= Bernie Wood =

Bernard Joseph Wood (9 December 1939 – 28 April 2013) was a New Zealand rugby league administrator and sports historian.

==Biography==
Wood was born in Greymouth in 1939 and was educated at Marist Brothers Boys' School there. He was a member of the New Zealand Schoolboys rugby league team in 1954.

After moving to Wellington, Wood served for 24 years as secretary–treasurer or chairman of the Wellington Rugby League. He was deputy chairman of the New Zealand Rugby League in 1992.

Wood was an historian of rugby league and harness racing in New Zealand, writing several books on the subjects. He edited the New Zealand Rugby League Annual from 1977 to 2002.

In the 2000 New Year Honours, Wood was appointed a Member of the New Zealand Order of Merit, for services to sport. In 2008 he was made a life member of the New Zealand Rugby League.
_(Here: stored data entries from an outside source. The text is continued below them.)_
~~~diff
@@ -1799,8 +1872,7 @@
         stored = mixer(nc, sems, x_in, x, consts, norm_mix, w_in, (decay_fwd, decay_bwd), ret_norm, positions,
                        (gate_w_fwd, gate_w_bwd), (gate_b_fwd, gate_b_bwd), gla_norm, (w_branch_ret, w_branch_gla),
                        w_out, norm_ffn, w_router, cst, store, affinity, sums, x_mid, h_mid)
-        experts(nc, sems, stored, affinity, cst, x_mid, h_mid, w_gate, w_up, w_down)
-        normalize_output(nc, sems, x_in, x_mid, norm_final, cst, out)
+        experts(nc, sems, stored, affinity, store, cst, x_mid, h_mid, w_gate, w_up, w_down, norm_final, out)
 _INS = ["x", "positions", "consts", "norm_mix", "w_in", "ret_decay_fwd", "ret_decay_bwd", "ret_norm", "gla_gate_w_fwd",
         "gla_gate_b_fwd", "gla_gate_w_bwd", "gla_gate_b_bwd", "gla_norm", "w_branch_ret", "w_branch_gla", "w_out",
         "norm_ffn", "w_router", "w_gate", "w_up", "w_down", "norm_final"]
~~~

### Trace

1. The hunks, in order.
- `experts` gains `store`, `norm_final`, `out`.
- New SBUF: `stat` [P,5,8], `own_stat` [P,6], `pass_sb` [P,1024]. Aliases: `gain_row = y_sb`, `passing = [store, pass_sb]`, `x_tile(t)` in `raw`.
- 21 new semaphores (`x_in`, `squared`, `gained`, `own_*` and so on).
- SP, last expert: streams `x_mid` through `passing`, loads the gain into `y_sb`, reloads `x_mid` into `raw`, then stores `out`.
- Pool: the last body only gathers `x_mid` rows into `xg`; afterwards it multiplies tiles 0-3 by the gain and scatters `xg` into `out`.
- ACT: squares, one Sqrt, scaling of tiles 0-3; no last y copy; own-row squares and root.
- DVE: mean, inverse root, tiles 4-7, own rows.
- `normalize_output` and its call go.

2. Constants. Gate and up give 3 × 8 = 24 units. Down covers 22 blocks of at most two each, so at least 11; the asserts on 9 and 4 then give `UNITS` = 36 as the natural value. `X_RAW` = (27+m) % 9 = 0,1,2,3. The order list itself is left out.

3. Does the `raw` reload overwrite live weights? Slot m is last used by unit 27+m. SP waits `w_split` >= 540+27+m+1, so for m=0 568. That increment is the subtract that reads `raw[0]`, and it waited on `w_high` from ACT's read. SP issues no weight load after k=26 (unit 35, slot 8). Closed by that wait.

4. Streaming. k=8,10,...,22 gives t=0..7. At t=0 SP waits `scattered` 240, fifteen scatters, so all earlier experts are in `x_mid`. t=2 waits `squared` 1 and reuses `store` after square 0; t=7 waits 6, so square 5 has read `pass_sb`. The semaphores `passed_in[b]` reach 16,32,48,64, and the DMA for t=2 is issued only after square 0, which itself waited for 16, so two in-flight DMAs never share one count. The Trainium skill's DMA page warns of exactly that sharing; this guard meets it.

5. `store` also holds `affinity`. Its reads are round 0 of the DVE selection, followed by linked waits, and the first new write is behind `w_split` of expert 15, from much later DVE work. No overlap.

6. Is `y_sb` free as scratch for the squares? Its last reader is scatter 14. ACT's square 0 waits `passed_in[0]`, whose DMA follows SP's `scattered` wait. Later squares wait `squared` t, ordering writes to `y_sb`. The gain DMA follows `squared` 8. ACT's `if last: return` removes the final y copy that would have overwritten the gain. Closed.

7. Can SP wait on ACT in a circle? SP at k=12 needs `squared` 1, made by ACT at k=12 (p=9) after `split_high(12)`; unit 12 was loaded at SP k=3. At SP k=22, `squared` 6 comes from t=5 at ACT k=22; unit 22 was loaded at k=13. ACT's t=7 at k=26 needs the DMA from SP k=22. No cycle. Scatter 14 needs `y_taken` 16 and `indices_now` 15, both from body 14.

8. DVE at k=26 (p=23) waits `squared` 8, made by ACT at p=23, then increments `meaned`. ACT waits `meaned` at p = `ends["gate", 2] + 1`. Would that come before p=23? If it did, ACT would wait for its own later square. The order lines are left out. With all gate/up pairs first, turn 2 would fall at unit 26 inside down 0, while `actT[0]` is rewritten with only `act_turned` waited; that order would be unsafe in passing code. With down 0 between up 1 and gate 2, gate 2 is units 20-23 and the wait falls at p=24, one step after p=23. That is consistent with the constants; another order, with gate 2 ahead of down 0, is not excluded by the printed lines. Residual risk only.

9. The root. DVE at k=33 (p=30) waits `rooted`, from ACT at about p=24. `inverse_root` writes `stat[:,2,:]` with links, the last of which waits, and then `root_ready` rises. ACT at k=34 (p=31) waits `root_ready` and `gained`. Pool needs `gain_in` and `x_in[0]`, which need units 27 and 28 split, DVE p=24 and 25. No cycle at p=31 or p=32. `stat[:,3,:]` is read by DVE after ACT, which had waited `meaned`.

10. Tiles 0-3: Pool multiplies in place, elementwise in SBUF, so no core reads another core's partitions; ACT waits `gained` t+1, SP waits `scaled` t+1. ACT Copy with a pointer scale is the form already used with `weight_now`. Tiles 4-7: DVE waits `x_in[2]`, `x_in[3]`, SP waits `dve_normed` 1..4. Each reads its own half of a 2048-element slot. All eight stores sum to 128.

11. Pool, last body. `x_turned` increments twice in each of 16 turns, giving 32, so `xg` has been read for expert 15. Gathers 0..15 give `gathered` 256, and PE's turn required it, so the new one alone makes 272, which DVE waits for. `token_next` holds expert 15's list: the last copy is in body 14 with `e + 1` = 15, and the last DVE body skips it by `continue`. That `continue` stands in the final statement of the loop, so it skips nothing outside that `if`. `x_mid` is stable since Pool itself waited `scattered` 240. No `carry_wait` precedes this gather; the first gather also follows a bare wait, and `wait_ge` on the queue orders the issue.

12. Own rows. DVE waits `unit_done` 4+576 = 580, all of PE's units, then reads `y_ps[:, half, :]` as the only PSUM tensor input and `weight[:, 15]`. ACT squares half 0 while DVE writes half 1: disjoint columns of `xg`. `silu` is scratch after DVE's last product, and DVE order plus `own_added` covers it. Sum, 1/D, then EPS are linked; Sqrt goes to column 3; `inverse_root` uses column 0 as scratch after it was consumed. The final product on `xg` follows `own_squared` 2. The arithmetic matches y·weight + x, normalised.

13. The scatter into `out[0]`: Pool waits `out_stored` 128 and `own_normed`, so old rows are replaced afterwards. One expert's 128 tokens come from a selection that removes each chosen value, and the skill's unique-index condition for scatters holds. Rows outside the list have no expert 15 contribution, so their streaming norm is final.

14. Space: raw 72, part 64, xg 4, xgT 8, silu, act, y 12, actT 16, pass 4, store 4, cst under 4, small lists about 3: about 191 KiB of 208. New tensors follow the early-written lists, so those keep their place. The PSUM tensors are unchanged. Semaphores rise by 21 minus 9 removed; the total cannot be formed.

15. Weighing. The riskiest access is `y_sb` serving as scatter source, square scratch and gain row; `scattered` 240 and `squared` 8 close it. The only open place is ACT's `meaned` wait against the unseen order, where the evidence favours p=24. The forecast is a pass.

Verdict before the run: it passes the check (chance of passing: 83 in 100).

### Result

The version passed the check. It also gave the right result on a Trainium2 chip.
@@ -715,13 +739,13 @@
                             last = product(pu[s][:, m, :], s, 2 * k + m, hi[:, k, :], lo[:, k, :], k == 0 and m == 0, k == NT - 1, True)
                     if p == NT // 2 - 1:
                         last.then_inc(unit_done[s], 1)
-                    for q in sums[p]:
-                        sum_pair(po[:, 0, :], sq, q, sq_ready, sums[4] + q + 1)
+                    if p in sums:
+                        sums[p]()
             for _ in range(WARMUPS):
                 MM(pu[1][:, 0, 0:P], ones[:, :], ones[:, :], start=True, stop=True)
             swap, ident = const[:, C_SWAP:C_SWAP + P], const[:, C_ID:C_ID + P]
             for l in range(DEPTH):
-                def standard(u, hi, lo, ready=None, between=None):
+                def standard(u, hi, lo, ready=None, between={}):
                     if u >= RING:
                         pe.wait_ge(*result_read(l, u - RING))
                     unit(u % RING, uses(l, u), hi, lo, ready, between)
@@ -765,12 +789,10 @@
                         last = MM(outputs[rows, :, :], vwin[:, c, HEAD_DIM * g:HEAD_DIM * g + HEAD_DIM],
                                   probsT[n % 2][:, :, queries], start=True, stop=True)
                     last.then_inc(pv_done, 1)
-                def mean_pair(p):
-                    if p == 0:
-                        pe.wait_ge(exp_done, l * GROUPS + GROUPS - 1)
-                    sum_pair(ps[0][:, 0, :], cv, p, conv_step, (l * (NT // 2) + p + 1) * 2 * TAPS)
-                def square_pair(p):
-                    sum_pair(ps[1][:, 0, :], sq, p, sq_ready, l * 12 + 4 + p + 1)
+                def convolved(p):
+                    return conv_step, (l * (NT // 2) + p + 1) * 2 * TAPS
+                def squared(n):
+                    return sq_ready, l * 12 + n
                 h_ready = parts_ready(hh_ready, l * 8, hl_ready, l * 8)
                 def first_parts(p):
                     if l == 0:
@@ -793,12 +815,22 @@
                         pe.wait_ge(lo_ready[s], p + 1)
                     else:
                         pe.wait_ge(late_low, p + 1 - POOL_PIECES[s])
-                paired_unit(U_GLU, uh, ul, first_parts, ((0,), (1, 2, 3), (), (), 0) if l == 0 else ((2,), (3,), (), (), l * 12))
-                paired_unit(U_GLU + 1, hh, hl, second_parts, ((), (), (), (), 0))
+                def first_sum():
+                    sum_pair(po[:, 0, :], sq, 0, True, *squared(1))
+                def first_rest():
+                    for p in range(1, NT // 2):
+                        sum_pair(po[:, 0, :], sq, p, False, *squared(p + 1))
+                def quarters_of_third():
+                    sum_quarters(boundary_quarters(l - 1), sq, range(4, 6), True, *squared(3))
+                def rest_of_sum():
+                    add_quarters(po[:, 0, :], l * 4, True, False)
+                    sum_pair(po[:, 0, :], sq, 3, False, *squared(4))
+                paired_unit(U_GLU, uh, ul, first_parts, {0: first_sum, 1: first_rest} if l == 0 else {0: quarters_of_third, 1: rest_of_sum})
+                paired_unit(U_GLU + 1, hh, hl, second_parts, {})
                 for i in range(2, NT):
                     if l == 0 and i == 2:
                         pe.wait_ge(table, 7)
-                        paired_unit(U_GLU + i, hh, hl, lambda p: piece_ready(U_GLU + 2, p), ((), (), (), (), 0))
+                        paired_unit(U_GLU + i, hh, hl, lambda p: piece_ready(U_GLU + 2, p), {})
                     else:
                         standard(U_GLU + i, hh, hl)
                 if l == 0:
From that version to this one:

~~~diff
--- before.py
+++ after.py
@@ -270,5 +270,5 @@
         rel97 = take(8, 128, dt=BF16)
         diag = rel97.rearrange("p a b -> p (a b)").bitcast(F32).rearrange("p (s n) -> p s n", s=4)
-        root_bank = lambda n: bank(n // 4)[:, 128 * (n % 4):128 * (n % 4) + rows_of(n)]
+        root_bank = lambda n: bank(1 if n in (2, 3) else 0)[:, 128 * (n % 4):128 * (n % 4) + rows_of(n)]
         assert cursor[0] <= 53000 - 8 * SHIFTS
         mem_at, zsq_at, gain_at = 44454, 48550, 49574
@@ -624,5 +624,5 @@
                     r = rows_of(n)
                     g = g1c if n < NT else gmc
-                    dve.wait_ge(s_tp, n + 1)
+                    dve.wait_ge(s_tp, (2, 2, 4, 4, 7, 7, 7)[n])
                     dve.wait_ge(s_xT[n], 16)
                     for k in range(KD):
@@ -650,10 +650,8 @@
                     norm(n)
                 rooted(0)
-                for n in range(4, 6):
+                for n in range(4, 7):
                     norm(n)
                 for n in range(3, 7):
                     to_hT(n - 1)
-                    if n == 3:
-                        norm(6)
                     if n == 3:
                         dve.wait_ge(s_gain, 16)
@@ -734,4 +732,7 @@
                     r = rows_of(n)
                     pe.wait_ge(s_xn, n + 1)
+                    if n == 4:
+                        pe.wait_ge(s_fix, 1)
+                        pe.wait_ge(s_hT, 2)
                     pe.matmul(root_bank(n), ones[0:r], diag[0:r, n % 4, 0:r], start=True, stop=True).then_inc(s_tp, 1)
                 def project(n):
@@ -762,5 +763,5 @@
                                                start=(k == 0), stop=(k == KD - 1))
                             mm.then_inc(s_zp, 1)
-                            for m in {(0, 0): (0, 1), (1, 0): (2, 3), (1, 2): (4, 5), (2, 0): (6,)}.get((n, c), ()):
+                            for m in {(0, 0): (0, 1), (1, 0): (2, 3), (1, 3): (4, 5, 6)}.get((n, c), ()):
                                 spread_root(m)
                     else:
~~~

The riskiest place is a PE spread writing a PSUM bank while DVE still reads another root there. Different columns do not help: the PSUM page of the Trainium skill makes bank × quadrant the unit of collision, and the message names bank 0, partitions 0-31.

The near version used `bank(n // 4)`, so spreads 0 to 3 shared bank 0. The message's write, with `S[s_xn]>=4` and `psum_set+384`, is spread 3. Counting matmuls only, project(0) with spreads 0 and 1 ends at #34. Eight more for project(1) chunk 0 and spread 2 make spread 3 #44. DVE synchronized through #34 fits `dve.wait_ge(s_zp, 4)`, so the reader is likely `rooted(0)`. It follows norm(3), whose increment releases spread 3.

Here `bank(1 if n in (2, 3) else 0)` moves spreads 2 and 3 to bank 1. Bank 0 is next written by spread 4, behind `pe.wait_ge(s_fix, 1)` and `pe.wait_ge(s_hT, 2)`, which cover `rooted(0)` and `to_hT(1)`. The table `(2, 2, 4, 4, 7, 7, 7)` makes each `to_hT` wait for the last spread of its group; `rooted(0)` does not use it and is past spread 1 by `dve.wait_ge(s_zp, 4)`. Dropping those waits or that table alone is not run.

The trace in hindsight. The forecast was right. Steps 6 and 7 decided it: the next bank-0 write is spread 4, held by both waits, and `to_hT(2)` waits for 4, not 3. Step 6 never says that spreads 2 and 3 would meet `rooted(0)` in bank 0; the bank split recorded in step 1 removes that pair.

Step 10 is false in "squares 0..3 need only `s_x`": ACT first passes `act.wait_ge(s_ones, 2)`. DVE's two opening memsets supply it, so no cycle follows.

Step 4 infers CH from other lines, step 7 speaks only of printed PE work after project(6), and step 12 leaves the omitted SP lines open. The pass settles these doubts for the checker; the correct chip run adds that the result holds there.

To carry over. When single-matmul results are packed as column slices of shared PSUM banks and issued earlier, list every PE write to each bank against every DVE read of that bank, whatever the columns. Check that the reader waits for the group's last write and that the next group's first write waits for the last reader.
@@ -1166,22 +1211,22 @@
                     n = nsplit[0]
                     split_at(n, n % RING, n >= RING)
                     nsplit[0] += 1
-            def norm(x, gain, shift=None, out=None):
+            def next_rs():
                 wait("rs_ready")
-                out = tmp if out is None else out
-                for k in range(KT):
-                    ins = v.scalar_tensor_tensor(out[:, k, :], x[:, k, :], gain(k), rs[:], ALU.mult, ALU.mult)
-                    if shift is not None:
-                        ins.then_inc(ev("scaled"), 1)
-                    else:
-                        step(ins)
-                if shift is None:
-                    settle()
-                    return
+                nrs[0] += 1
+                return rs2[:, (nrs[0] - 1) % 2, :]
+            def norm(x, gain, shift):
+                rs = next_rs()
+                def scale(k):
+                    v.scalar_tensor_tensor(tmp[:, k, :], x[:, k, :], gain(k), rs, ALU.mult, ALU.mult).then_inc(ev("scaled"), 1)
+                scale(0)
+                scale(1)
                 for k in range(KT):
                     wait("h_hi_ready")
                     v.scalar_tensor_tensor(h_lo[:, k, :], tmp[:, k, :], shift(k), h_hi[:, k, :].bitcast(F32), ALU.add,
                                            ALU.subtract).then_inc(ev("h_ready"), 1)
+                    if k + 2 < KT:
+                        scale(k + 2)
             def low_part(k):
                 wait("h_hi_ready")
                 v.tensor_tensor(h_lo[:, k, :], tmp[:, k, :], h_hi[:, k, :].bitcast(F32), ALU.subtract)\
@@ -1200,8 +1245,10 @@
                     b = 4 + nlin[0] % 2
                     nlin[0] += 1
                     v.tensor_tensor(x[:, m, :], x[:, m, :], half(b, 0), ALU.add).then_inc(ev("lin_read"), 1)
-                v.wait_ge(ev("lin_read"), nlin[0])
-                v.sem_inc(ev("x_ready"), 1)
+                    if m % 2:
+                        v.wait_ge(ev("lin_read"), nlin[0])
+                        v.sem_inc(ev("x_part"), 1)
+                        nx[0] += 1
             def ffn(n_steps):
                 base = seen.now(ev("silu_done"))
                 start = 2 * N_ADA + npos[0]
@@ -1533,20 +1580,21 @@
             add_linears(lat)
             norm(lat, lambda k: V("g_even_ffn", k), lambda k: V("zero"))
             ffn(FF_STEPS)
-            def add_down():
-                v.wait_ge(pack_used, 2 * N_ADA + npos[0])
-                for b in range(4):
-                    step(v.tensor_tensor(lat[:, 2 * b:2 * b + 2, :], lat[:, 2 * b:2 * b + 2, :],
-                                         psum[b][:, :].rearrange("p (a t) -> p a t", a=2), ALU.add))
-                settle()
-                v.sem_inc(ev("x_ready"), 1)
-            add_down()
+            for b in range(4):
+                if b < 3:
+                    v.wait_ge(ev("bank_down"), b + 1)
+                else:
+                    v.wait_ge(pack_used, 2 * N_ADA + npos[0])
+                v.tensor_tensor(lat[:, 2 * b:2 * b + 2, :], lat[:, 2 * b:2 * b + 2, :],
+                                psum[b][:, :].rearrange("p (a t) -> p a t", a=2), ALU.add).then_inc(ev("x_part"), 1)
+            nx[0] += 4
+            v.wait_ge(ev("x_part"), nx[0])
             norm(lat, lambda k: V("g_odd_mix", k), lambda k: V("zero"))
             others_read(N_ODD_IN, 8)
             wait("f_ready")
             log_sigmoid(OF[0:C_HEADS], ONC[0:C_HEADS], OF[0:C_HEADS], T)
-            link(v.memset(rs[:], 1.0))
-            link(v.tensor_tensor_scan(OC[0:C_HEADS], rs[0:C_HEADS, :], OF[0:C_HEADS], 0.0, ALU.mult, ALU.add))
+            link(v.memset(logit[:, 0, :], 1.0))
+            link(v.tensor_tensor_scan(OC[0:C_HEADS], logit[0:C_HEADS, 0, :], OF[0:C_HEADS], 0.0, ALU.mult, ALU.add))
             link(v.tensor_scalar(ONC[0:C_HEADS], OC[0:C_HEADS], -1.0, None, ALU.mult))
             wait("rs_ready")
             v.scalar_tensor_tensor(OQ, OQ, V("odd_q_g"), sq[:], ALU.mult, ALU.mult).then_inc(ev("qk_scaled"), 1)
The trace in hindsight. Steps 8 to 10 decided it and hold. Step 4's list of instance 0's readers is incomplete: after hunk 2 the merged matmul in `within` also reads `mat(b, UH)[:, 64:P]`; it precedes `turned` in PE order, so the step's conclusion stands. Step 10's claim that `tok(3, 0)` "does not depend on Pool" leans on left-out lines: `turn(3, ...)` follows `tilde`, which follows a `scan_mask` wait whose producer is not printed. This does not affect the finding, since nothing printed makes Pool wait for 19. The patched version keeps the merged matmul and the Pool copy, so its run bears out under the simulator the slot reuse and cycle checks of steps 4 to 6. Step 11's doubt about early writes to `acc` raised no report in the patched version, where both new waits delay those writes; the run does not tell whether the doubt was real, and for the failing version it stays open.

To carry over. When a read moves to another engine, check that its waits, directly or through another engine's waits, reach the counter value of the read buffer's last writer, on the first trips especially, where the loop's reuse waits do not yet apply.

Wood died of cancer at his home in the Porirua suburb of Whitby in 2013, and was buried at Whenua Tapu Cemetery, Pukerua Bay.

==Books==
Books written or co-written by Wood include:
- Flying sulkies: a history of the New Zealand Trotting Cup 1904–1980. Moa, Auckland (1981).
- The Cup 1904–2003: 100 years of the New Zealand Trotting Cup. Trio Books, Wellington (2003).
- The Kiwis: 100 years of international rugby league (with John Coffey). Hodder Moa, Auckland (2007).
- 100 years: Māori rugby league, 1908–2008 (with John Coffey). Huia, Wellington (2008).
- Auckland, 100 years of rugby league, 1909–2009 (with John Coffey). Huia, Wellington (2009).